Abstract
Unlike researchers in magnetic resonance imaging who have considerable access to high level tools and to data at a very basic level on their scanners, those involved with ultrasound have found little in the way of meaningful and widespread access to even the most basic echo signals in their clinical systems. Interest has emerged, however, in ultrasound research interfaces on commercial scanners to provide access to raw ultrasound data and control of basic research functions. This paper describes initial experience gained on one such ultrasound system. The Ultrasonix 500RP system provides research access to the data at multiple points in the signal processing chain and allows control over most imaging parameters.
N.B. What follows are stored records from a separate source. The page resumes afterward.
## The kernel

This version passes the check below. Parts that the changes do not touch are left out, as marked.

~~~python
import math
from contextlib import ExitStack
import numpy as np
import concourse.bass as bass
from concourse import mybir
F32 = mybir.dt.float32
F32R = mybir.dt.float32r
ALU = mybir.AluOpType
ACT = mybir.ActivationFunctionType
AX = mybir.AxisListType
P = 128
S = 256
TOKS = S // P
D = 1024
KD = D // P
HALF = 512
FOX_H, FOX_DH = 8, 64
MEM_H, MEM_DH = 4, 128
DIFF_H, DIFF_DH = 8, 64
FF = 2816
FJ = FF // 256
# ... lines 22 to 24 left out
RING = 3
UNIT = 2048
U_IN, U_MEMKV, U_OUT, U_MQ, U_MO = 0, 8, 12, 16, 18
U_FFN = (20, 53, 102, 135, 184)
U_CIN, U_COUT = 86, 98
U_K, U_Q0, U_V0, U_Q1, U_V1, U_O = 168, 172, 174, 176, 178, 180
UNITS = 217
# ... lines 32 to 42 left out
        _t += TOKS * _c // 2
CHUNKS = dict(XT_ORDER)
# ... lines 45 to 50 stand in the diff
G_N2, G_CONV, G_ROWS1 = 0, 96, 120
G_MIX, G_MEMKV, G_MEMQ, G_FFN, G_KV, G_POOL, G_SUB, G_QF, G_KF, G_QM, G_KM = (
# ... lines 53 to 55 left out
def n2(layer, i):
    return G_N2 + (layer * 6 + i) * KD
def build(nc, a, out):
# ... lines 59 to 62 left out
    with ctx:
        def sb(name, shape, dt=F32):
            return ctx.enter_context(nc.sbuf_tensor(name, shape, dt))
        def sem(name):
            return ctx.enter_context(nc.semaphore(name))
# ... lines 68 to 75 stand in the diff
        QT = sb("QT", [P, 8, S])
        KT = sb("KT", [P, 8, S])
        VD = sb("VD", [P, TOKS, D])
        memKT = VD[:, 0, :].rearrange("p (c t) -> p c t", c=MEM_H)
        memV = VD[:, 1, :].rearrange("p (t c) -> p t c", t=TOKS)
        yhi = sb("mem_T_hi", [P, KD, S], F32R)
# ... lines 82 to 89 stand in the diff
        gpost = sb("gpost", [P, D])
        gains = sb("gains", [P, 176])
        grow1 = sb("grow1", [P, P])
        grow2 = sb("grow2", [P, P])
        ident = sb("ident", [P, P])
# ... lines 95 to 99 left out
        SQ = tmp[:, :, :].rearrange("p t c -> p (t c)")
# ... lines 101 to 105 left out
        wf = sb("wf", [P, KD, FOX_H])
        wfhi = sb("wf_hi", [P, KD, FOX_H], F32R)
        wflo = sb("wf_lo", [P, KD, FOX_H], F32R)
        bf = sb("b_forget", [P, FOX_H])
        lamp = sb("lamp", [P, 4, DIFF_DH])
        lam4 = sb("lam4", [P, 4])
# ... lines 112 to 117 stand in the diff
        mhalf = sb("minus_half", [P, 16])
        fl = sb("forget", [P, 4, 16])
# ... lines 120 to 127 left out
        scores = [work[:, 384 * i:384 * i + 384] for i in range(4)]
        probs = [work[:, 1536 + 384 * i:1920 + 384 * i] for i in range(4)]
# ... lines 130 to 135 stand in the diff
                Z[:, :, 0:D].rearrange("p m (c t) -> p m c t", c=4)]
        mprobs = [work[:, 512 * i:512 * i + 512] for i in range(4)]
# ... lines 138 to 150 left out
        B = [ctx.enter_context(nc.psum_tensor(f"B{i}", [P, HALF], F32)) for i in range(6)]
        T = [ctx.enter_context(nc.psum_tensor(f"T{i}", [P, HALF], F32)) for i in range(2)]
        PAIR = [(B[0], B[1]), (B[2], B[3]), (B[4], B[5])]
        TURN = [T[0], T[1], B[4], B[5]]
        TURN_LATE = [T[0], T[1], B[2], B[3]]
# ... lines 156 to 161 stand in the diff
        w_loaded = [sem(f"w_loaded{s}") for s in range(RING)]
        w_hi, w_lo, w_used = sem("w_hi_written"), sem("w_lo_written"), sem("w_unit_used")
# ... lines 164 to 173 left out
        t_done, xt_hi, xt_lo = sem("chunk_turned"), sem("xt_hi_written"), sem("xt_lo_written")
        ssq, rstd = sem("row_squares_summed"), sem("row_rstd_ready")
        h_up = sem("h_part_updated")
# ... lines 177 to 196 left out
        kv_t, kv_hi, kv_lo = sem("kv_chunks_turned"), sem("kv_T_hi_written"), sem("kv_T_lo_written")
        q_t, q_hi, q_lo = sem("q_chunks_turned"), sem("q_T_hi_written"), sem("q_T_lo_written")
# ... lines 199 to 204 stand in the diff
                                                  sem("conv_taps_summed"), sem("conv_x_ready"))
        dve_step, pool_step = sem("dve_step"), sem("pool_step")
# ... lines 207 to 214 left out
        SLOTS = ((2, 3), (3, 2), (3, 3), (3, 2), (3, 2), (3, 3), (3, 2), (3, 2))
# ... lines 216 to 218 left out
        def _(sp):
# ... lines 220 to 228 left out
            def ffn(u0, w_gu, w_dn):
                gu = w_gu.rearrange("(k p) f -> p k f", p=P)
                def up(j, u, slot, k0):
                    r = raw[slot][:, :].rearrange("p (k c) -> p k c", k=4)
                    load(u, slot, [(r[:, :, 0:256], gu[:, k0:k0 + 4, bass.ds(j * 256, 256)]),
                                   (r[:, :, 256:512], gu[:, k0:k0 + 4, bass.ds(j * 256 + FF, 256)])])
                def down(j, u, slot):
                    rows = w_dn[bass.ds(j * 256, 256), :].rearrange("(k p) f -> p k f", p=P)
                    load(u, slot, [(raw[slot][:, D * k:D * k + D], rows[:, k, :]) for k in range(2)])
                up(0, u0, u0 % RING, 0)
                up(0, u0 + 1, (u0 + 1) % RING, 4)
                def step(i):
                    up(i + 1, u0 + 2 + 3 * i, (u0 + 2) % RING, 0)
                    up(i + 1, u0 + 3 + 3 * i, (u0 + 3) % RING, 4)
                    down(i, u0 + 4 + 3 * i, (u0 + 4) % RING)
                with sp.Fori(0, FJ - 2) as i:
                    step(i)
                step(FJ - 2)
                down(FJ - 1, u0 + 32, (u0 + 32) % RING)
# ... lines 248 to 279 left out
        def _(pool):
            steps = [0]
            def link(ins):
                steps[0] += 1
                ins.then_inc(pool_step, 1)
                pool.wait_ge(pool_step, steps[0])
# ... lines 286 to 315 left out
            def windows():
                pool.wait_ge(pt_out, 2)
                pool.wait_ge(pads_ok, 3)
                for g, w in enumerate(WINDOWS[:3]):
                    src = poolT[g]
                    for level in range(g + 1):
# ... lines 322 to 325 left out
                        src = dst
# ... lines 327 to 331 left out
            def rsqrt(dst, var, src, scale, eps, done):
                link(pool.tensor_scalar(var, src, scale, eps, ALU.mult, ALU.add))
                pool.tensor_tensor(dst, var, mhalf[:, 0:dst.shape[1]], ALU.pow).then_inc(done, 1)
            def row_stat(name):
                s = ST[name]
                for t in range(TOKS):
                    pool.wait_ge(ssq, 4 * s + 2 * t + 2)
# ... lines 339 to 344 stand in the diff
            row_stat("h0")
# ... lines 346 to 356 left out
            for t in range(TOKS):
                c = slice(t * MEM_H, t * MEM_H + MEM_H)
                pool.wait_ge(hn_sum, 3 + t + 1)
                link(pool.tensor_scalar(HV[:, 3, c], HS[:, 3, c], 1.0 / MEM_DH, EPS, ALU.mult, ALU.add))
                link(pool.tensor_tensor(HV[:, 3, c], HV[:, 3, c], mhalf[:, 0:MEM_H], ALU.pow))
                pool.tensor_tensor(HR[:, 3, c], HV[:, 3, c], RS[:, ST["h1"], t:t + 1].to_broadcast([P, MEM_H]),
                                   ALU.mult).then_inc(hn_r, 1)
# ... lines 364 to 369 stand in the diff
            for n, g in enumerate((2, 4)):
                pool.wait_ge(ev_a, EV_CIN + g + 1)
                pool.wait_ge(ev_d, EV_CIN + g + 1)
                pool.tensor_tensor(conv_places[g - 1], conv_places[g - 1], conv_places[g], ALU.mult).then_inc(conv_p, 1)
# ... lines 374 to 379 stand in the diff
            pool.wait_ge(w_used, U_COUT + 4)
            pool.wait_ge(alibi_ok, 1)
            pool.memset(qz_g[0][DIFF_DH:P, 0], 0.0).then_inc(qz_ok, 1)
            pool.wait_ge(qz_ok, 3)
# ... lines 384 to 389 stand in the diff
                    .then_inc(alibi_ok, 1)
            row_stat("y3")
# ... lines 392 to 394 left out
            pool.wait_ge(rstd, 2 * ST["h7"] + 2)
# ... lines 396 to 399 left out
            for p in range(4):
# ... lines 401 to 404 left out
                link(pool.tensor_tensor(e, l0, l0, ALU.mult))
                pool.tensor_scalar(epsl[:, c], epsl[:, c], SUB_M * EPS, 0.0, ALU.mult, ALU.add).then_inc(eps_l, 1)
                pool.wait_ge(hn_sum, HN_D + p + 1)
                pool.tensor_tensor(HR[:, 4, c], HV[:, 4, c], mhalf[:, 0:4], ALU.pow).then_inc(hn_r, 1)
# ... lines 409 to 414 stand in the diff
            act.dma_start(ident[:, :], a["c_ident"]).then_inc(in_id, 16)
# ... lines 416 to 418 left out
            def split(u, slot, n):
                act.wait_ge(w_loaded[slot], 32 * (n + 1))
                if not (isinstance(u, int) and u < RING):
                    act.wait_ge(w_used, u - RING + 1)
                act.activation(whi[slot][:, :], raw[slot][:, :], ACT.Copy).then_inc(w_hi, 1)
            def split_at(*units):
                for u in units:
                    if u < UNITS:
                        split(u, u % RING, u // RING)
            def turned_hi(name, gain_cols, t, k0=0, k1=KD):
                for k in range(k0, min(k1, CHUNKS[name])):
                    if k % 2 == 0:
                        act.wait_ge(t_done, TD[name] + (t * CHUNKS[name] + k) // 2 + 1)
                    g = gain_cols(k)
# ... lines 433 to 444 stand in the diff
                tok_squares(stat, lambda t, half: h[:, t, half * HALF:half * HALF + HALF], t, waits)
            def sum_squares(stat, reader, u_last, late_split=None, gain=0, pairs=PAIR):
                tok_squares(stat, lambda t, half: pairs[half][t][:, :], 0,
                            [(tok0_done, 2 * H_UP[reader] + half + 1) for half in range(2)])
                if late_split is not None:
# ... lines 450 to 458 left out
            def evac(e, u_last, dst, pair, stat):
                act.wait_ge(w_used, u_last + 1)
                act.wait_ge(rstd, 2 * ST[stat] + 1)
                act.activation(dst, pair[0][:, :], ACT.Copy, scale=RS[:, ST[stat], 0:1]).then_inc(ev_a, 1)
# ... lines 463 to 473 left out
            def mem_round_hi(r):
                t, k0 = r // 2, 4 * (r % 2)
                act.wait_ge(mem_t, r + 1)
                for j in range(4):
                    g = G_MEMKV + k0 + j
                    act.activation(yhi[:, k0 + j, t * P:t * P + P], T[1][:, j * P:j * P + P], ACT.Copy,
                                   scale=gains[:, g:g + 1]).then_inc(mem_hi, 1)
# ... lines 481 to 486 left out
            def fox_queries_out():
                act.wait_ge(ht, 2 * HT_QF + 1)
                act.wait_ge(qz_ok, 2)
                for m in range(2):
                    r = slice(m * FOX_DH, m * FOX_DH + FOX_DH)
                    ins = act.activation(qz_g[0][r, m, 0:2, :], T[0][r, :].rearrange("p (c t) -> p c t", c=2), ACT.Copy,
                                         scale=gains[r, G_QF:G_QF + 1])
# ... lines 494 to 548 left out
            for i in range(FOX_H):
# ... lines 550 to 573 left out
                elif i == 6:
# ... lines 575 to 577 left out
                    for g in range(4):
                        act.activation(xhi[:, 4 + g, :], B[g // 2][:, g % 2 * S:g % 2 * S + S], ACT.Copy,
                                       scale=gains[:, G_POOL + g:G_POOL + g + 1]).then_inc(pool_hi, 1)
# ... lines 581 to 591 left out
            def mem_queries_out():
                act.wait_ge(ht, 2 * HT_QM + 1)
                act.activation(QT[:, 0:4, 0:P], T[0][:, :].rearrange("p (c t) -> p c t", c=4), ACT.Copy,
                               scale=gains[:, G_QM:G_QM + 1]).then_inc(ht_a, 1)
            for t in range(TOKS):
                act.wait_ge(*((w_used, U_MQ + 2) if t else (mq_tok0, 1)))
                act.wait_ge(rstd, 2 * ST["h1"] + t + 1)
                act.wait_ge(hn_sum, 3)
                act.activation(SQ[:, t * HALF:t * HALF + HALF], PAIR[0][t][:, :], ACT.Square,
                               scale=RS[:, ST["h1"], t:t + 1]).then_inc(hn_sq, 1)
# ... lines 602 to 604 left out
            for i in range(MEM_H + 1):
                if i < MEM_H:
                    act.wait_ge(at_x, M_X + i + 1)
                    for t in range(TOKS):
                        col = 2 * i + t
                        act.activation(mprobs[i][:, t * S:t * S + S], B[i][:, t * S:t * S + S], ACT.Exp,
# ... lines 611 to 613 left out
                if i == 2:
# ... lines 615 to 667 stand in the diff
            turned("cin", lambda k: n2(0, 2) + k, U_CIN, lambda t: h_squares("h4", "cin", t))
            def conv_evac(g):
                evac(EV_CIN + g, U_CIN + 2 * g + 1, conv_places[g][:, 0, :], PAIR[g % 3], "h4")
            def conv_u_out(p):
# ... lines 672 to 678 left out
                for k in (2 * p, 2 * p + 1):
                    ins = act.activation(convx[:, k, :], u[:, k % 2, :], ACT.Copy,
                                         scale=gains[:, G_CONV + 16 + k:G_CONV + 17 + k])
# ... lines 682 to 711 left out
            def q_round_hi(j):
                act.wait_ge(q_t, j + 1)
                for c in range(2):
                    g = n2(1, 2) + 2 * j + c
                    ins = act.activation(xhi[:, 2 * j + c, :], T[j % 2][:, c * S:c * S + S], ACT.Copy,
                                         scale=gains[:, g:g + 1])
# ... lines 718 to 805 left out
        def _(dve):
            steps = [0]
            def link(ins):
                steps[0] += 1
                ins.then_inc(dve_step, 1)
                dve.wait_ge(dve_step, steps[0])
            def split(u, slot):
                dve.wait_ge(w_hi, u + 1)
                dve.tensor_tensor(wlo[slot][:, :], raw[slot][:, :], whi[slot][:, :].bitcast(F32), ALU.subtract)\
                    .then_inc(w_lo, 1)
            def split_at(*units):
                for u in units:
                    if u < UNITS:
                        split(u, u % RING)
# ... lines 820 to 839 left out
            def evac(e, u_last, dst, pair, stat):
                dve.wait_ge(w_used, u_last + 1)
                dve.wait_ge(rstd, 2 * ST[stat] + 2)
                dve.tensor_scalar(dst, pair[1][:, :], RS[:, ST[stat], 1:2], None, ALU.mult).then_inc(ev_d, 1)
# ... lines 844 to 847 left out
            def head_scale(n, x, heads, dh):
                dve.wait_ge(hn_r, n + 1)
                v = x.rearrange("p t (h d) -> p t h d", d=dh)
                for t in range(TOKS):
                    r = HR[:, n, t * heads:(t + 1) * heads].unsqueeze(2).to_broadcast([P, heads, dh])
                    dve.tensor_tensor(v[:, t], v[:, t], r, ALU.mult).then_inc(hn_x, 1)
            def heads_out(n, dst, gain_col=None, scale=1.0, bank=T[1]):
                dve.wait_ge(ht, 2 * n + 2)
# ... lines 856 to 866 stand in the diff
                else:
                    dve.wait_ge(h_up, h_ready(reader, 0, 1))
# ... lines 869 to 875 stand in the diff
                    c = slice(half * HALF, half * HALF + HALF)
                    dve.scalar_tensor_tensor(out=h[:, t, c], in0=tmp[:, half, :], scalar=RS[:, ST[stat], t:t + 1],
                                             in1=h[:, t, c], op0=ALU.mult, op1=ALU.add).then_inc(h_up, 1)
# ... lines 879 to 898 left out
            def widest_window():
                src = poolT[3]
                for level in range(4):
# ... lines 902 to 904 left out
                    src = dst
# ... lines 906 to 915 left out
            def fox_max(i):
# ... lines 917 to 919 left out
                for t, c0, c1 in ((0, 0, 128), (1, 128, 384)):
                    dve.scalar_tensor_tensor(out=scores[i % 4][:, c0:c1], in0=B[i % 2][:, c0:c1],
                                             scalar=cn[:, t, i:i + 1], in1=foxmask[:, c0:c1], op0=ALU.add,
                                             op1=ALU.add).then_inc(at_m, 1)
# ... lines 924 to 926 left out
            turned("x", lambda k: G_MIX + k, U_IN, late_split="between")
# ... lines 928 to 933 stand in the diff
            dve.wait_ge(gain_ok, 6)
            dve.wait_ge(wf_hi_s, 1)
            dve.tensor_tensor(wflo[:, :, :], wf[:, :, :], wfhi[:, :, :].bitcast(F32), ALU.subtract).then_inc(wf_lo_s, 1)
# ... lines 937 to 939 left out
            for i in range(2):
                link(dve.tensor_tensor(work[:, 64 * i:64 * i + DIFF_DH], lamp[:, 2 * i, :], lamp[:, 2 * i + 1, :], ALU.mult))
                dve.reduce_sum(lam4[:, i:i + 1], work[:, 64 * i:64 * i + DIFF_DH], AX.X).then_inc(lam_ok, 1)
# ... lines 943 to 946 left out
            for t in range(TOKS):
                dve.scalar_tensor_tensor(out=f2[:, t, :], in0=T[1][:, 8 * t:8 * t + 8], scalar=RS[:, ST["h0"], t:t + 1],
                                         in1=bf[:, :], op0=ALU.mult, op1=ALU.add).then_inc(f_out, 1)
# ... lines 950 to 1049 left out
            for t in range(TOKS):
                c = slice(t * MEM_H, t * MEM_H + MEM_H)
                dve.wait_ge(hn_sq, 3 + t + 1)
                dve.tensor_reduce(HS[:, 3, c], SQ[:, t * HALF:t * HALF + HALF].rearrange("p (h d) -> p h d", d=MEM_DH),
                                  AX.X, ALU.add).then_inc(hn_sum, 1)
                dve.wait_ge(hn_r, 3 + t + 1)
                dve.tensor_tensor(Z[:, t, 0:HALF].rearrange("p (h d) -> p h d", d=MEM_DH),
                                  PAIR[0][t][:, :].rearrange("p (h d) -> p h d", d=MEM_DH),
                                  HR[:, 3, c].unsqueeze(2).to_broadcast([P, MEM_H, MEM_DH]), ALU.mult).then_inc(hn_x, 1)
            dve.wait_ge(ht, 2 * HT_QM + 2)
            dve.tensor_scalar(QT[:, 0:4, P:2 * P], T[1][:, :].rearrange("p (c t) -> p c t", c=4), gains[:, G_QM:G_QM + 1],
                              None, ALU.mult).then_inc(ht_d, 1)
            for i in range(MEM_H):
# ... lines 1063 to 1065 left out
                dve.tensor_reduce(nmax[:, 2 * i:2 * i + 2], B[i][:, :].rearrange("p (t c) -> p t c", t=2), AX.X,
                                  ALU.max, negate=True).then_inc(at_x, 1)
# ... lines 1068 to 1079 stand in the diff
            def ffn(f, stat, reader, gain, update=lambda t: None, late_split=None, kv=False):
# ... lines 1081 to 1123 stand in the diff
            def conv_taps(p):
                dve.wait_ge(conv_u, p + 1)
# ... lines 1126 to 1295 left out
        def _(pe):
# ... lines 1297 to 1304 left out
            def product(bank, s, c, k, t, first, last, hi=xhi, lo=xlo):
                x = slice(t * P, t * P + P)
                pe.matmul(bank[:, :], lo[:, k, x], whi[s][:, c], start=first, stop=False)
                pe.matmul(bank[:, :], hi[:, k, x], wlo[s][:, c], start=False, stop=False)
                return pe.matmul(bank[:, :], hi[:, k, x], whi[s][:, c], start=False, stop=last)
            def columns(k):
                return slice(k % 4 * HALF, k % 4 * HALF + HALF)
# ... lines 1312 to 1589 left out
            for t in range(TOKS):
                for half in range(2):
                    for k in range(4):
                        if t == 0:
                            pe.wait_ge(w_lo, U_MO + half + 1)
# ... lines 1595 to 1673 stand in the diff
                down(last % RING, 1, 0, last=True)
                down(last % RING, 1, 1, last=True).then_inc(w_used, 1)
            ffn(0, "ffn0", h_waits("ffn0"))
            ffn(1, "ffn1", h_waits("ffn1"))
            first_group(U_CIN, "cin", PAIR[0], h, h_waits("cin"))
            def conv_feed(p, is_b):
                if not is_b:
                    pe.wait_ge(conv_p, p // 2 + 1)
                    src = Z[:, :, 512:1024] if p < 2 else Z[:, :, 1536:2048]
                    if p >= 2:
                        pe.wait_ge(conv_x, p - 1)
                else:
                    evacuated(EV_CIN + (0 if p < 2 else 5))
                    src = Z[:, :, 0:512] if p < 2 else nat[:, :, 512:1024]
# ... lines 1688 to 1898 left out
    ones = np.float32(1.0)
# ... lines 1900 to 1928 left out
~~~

The Ultrasonix system allows for three methods of research control. One is implemented along with the standard clinical imaging software using "mouseover" screens on the periphery of the application window. These screens are configured by the user to display various signal processing variables, which can be modified in real time. Second, the system can be controlled via a user-written remote control client application interacting through the clinical exam software. Lastly, the user can write a complete application which initializes the basic ultrasound module but need not use the Ultrasonix clinical exam software. All of the modes can be done locally on the scanner itself or via a network, and are based on software developed in C++ with libraries supplied with the scanner. Two examples are presented in this paper from the evaluation of the system in "real world" applications. Measurements of absolute backscatter coefficients and attenuation coefficients versus frequency are shown and elastograms utilizing spatial compounding are described.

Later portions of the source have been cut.